The task | Your answer should consist of every line in the records that holds "half".

Segment Start: The data

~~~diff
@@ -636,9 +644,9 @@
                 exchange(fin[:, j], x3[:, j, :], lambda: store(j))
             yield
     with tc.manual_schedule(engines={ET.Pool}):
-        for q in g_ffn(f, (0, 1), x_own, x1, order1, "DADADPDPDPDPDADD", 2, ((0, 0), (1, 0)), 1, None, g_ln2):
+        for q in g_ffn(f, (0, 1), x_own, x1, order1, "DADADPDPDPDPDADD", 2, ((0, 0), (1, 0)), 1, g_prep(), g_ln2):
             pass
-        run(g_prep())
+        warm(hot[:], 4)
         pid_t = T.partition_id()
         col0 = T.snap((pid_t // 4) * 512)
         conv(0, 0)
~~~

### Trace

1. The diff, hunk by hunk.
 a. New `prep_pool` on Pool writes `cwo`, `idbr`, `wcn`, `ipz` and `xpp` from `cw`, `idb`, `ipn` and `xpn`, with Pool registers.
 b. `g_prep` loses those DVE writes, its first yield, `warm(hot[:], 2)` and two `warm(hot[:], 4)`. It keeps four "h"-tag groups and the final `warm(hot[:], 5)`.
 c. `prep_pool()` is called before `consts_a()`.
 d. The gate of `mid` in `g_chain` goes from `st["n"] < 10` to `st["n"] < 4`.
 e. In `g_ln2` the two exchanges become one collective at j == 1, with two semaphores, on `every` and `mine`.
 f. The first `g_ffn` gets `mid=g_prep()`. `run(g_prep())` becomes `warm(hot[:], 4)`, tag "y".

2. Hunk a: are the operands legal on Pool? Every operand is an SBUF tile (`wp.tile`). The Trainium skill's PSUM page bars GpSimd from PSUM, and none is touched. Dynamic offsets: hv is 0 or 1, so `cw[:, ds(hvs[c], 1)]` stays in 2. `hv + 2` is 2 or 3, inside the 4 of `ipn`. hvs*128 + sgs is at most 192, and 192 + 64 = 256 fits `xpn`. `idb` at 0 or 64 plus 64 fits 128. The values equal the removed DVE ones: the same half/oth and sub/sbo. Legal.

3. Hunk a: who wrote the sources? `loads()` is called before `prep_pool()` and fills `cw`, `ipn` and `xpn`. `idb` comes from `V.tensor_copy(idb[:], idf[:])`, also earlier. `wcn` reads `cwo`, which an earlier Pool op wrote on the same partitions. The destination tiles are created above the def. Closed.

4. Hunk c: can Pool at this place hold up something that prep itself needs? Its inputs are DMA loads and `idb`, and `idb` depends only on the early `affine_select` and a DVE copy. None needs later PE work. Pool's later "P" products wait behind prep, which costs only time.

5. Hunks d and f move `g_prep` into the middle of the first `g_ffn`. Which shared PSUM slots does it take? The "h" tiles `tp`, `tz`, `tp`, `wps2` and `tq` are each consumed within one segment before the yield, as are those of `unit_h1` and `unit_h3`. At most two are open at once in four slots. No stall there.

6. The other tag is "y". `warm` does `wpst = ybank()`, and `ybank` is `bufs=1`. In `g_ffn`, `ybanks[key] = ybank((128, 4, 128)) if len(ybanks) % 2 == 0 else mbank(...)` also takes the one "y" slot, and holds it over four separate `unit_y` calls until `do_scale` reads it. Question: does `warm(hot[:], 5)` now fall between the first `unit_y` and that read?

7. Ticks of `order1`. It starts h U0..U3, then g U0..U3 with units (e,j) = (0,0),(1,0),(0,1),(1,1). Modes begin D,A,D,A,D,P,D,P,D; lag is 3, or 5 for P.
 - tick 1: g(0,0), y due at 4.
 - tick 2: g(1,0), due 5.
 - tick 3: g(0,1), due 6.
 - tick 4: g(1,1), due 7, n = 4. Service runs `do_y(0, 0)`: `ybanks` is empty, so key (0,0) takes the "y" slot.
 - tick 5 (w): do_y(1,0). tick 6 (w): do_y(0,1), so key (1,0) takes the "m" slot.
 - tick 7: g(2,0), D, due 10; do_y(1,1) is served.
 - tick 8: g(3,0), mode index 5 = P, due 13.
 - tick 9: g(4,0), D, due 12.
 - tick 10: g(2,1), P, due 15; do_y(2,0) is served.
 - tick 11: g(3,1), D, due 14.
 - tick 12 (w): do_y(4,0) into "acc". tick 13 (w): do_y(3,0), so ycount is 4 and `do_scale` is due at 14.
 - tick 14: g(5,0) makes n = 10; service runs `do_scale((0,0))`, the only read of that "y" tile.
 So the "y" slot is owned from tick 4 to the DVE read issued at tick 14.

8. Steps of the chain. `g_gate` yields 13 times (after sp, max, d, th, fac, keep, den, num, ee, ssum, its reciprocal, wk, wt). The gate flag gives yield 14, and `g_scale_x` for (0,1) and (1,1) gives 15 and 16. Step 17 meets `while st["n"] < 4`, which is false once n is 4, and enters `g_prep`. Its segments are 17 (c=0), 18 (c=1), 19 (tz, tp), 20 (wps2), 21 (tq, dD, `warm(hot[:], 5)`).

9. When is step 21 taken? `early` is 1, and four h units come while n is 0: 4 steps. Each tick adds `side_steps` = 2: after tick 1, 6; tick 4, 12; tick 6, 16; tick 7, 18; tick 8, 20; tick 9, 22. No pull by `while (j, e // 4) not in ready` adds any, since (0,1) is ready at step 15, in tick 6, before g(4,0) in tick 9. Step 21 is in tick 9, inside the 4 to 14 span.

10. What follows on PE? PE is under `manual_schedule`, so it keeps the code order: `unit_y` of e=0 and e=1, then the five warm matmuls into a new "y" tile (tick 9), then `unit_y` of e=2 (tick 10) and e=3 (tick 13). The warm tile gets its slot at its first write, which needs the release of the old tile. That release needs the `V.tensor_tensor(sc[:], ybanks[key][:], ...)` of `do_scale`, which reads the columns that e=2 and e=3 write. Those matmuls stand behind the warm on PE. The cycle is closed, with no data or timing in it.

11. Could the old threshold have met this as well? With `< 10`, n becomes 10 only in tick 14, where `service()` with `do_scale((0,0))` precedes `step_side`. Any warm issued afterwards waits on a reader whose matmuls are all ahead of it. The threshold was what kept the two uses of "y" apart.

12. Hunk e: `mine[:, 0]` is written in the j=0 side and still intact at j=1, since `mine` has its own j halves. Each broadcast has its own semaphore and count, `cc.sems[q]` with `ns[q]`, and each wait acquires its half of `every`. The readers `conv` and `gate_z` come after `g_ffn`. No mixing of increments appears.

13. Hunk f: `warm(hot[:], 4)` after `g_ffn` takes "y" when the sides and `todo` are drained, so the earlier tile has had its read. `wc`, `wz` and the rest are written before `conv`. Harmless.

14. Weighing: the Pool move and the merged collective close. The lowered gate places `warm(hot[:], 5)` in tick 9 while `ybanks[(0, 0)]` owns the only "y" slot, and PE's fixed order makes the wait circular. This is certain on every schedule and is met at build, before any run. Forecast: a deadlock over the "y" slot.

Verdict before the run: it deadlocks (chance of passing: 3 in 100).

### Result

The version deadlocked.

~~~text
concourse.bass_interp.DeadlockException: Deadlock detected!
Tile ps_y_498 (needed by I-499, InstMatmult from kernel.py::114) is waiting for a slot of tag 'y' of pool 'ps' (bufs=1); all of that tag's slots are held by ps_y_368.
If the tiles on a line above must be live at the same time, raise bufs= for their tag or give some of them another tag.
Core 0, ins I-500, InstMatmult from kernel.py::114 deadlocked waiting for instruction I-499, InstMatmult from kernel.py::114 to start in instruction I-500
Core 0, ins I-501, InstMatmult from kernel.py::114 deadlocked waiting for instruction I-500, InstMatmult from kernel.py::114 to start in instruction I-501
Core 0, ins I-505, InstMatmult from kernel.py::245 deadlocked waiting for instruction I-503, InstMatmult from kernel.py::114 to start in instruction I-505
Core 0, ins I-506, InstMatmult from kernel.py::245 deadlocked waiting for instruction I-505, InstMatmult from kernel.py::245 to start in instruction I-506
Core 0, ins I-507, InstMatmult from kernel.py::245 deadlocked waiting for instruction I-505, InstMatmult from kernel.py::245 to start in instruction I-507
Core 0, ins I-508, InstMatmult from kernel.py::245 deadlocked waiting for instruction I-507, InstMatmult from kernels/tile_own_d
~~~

Segment End: The data
Segment Start: The data

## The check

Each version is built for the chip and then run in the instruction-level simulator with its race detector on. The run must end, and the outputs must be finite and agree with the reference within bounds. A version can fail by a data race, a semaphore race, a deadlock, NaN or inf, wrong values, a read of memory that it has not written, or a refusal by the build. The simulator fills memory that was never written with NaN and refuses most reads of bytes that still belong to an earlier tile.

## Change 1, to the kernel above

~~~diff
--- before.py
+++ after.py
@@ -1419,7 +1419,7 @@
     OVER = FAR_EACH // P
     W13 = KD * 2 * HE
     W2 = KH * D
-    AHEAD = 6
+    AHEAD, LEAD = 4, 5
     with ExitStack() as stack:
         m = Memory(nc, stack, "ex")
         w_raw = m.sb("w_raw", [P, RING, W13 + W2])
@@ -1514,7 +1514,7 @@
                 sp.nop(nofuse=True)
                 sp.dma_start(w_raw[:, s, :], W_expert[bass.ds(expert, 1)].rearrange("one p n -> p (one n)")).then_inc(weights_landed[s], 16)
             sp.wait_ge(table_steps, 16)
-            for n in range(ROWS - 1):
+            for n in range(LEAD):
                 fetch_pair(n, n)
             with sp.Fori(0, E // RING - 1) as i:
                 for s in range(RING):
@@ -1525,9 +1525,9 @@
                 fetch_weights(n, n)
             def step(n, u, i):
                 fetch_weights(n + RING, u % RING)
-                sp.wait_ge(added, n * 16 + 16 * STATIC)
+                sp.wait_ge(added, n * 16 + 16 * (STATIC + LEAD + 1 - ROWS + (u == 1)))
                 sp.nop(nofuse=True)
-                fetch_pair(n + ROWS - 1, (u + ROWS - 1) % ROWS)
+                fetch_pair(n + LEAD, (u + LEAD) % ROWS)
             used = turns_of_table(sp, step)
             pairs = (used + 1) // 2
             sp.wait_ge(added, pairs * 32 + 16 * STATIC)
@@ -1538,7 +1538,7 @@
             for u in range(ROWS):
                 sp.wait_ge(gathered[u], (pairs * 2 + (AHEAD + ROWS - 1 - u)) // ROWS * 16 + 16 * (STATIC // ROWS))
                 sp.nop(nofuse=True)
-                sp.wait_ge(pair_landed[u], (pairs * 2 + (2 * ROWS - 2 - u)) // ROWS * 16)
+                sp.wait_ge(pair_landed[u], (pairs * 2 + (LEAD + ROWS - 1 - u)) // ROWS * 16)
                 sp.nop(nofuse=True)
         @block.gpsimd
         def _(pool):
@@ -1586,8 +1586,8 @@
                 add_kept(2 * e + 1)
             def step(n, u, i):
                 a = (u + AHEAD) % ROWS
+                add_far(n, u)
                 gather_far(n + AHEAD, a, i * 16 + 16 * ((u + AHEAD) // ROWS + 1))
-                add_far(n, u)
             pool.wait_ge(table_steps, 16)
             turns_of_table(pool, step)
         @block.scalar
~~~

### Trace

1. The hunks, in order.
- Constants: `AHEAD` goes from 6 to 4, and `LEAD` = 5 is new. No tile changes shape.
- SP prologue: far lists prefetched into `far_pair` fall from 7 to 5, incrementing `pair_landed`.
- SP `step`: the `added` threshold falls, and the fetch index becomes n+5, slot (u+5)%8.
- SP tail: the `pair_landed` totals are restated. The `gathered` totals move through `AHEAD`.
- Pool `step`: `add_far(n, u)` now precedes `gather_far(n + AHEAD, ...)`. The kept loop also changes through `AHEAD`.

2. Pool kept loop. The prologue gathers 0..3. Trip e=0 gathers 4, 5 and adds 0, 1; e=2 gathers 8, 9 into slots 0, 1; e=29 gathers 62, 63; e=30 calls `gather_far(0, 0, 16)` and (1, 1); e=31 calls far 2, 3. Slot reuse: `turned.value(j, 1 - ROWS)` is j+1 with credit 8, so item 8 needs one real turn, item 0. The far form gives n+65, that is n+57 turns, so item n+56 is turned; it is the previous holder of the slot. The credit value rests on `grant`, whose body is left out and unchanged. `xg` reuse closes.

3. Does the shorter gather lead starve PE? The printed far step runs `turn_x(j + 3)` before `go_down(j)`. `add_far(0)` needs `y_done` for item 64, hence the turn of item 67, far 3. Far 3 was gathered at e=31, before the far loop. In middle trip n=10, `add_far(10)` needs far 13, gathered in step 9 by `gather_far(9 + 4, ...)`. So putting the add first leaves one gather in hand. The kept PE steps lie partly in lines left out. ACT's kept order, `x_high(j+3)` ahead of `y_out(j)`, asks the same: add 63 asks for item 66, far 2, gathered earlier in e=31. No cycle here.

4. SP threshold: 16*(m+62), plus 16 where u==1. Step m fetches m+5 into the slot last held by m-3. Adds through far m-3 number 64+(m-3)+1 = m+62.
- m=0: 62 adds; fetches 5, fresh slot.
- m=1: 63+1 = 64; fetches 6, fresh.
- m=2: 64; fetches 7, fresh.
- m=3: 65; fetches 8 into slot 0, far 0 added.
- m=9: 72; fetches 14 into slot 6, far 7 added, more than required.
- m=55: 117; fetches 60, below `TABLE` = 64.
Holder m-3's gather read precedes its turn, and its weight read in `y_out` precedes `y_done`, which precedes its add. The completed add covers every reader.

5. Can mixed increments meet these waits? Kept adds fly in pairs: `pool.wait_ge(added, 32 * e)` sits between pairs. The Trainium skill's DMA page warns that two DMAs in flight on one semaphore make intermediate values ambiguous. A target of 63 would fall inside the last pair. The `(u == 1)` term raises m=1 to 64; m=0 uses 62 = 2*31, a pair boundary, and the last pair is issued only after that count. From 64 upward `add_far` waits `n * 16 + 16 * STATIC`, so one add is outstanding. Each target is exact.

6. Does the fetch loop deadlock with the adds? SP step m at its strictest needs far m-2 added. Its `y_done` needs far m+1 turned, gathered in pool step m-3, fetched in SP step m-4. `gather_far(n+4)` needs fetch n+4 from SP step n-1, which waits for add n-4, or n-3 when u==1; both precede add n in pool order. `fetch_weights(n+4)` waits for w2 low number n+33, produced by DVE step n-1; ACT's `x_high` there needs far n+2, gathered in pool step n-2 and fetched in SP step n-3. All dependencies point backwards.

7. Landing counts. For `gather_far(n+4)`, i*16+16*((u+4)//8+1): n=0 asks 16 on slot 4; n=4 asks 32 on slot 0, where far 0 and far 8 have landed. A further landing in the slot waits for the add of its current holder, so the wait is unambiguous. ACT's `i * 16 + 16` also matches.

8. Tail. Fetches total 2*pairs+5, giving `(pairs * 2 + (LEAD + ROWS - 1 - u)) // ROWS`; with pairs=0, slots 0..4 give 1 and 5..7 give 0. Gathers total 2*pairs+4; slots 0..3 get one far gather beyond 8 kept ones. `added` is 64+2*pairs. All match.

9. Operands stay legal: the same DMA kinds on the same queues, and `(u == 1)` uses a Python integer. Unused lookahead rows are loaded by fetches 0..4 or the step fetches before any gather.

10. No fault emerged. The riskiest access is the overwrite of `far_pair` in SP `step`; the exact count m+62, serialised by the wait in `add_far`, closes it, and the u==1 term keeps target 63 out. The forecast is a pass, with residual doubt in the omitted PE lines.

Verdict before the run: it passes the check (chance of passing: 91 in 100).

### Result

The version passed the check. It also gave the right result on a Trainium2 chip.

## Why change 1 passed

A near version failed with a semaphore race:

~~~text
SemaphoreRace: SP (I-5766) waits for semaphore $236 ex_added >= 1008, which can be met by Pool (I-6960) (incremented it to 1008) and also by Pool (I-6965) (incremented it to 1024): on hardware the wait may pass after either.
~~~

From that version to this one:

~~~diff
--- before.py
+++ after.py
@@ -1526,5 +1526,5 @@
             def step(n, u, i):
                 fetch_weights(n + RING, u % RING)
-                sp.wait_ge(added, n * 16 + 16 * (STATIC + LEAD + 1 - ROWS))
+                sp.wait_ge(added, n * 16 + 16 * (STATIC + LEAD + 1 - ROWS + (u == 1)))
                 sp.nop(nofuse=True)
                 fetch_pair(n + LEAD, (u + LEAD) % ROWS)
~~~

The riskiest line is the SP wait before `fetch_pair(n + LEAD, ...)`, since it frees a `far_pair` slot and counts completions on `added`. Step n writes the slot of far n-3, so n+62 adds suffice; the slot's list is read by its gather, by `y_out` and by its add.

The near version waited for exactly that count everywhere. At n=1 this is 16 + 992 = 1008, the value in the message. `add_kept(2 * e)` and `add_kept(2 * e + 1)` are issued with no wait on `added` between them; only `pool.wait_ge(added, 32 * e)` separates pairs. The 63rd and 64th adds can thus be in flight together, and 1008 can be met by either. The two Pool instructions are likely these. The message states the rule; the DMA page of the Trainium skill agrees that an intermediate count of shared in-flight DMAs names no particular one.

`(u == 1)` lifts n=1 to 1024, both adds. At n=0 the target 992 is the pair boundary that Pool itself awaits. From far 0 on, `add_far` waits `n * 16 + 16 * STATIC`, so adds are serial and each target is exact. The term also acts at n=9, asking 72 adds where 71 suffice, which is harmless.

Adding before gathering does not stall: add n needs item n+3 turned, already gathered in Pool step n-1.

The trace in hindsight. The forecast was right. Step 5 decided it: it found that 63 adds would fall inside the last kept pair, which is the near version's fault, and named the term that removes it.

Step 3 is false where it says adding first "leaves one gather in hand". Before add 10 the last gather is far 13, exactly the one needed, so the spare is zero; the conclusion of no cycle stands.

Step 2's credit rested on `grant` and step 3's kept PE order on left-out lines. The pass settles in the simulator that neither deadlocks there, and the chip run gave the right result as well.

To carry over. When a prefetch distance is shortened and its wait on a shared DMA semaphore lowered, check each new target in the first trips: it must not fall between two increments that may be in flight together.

Segment End: The data
Segment Start: The data

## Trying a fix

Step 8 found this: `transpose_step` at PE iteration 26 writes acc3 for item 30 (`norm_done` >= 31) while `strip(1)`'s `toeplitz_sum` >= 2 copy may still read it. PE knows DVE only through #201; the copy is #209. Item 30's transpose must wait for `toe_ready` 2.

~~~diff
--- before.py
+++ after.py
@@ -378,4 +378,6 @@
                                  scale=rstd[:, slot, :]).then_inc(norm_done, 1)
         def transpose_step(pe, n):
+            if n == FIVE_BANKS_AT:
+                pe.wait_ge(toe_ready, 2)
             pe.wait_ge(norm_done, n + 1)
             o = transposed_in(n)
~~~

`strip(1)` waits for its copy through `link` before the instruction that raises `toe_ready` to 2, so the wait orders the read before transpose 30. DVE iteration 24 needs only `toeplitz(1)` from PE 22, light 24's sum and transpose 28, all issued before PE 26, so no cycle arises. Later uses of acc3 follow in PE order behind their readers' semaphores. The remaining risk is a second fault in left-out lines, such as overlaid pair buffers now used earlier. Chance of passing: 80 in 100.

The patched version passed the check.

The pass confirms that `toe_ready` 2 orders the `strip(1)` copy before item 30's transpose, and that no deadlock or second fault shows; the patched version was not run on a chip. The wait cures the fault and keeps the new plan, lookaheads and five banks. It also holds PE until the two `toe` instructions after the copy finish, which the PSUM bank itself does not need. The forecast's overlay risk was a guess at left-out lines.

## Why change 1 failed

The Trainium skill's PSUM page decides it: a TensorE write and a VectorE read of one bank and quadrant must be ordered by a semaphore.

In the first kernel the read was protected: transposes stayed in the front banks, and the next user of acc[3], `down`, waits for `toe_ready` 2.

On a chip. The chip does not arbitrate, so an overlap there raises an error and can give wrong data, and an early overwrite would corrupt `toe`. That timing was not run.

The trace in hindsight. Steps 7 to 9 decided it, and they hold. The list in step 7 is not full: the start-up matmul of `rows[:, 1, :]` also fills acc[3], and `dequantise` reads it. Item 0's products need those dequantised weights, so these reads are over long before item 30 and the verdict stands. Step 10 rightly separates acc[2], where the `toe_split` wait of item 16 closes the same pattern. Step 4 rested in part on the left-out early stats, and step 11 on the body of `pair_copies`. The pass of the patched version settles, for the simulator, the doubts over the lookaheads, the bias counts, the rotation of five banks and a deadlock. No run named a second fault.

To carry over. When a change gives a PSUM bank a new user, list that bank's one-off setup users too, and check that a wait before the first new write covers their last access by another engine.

Segment End: The data

Written solution |
2. Hunk a: are the operands legal on Pool? Every operand is an SBUF tile (`wp.tile`). The Trainium skill's PSUM page bars GpSimd from PSUM, and none is touched. Dynamic offsets: hv is 0 or 1, so `cw[:, ds(hvs[c], 1)]` stays in 2. `hv + 2` is 2 or 3, inside the 4 of `ipn`. hvs*128 + sgs is at most 192, and 192 + 64 = 256 fits `xpn`. `idb` at 0 or 64 plus 64 fits 128. The values equal the removed DVE ones: the same half/oth and sub/sbo. Legal.
12. Hunk e: `mine[:, 0]` is written in the j=0 side and still intact at j=1, since `mine` has its own j halves. Each broadcast has its own semaphore and count, `cc.sems[q]` with `ns[q]`, and each wait acquires its half of `every`. The readers `conv` and `gate_z` come after `g_ffn`. No mixing of increments appears.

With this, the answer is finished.